Era imposible saberlo con seguridad, pero Willy se inclinaba a pensar que sí. ¿Por qué, si no, le costaba tanto arrancar a Míster Bones de los sitios donde había determinados olores? El perro disfrutaba, ésa era la razón. Se encontraba en un estado de embriaguez, perdido en un paraíso nasal del que le resultaba insoportable apartarse. Y si, como ya se ha dicho, Willy estaba convencido de que Míster Bones tenía alma, ¿no era lógico que un perro de inclinaciones tan profundas aspirase a cosas más elevadas, cosas que no estuvieran forzosamente relacionadas con las necesidades y urgencias de su cuerpo, sino espirituales, artísticas, las ansias inmateriales del espíritu? Y si, como todos los filósofos habían observado al respecto, el arte era una actividad humana que se apoyaba en los sentidos para llegar al alma, ¿no era también lógico que los perros —al menos los perros del calibre de Míster Bones— tuviesen la capacidad de sentir un impulso estético similar? ¿No serían capaces, en otras palabras, de apreciar el arte? Que Willy supiera, nadie había pensado antes en eso. ¿Acaso era el primer hombre de la historia conocida que creía posible una cosa así? Daba igual. Había llegado la hora de aquella idea. Si los perros no reaccionaban ante los cuadros o los cuartetos de cuerda, ¿quién se atrevería a decir que eran indiferentes a un arte basado en el sentido del olfato? ¿Por qué no un arte olfativo? ¿Por qué no un arte para perros que versara sobre el mundo que los perros conocían?

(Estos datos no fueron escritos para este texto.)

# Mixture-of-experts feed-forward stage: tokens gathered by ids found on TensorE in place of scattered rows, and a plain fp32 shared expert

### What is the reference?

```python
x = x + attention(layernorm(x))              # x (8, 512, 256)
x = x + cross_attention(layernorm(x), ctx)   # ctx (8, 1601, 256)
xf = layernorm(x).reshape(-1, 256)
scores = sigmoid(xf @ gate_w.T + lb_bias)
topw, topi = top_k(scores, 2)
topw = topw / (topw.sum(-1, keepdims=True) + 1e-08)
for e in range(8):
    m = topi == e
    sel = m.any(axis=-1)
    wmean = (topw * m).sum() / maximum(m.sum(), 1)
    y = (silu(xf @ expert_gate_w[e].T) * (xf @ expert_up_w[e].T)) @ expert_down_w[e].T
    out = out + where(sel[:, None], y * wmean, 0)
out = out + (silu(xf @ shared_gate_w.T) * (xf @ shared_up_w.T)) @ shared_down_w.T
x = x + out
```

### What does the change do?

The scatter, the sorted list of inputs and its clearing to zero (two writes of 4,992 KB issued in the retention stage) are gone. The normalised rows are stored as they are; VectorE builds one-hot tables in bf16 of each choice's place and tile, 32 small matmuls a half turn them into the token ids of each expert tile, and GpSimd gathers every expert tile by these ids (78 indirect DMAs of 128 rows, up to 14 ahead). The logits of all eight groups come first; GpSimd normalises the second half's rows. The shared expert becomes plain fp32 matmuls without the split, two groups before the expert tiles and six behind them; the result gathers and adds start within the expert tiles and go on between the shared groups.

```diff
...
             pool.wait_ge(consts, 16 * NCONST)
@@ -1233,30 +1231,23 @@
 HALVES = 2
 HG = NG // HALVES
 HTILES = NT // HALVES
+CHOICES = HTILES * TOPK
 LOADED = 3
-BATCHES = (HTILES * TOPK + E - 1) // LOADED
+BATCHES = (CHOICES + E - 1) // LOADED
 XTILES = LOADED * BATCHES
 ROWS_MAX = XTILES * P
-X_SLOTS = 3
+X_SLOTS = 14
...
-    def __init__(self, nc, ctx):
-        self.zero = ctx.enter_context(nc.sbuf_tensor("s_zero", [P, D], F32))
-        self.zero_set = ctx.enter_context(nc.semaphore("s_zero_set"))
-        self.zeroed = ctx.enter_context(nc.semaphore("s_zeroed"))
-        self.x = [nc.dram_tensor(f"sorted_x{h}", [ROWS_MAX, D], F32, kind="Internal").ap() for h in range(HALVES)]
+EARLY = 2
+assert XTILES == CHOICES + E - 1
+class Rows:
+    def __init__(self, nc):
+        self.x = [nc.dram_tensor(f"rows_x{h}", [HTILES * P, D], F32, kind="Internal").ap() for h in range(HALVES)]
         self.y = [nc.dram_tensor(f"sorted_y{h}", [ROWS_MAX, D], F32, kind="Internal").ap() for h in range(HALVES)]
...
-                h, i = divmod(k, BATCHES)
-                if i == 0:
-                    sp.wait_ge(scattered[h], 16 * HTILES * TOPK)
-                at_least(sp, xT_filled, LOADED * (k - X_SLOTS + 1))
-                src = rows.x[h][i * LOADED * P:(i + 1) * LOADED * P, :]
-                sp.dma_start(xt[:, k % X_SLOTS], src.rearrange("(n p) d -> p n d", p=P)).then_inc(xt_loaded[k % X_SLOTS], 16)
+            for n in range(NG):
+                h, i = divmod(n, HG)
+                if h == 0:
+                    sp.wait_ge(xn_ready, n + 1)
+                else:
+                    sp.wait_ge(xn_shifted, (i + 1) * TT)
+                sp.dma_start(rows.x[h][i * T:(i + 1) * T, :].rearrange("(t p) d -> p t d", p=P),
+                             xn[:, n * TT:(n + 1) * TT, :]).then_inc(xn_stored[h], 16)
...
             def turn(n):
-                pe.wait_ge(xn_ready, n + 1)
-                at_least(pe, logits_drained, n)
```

Así empezó el enloquecido invierno de 1988. Míster Bones nunca había visto a Willy tan entusiasmado, tan seguro, tan lleno de energía a toda prueba. Durante tres meses y medio trabajó en el proyecto con exclusión de todo lo demás, apenas preocupándose de fumar ni beber, durmiendo sólo cuando se veía absolutamente obligado a ello, casi olvidándose de escribir, leer y hurgarse la nariz. Trazaba planes, confeccionaba listas, experimentaba olores, construía estructuras de madera, lona, cartón y plástico. Había tantos cálculos que hacer, tantas pruebas que realizar, tantas preguntas sobrecogedoras que responder. ¿Cuál era la secuencia ideal de olores? ¿Cuánto tiempo debía durar una sinfonía y cuántos olores debía contener? ¿Cuál era la estructura adecuada del recinto sinfónico? ¿Debía construirse en forma de laberinto, o como una serie de receptáculos intercalados más adecuada a la sensibilidad de un perro? ¿Debía el perro trabajar solo, o debía estar presente el amo para hacerle pasar de una fase a otra de la operación? ¿Debía girar cada sinfonía en torno a un tema único —comida, por ejemplo, u olores a hembra—, o había que mezclar diversos elementos? Uno por uno, Willy discutió a fondo esos problemas con Míster Bones, pidiéndole su opinión, solicitándole consejo y rogándole que consintiera en prestarse como conejillo de Indias a las pruebas de tanteo que se sucedieron. Rara vez se había sentido el perro tan honrado, tan envuelto en la agitación de los asuntos humanos. No sólo le necesitaba Willy, sino que esa necesidad había sido inspirada por el propio Míster Bones. Desde sus humildes orígenes de chucho sin especial valor ni distinción, se había convertido en el primero de los perros, en ejemplo de toda la raza canina. Claro que estaba contento de poner su granito de arena, de hacer todo lo que Willy le pidiera. ¿Qué más daba si no lo entendía del todo? Era un perro, ¿no? ¿Y por qué iba a negarse a olfatear un montón de trapos empapados de orines, colarse con esfuerzo por una trampilla estrecha o arrastrarse por un túnel con las paredes manchadas con restos de un plato de espaguetis y albóndigas? Quizá no sirviera para nada, pero lo cierto era que resultaba divertido.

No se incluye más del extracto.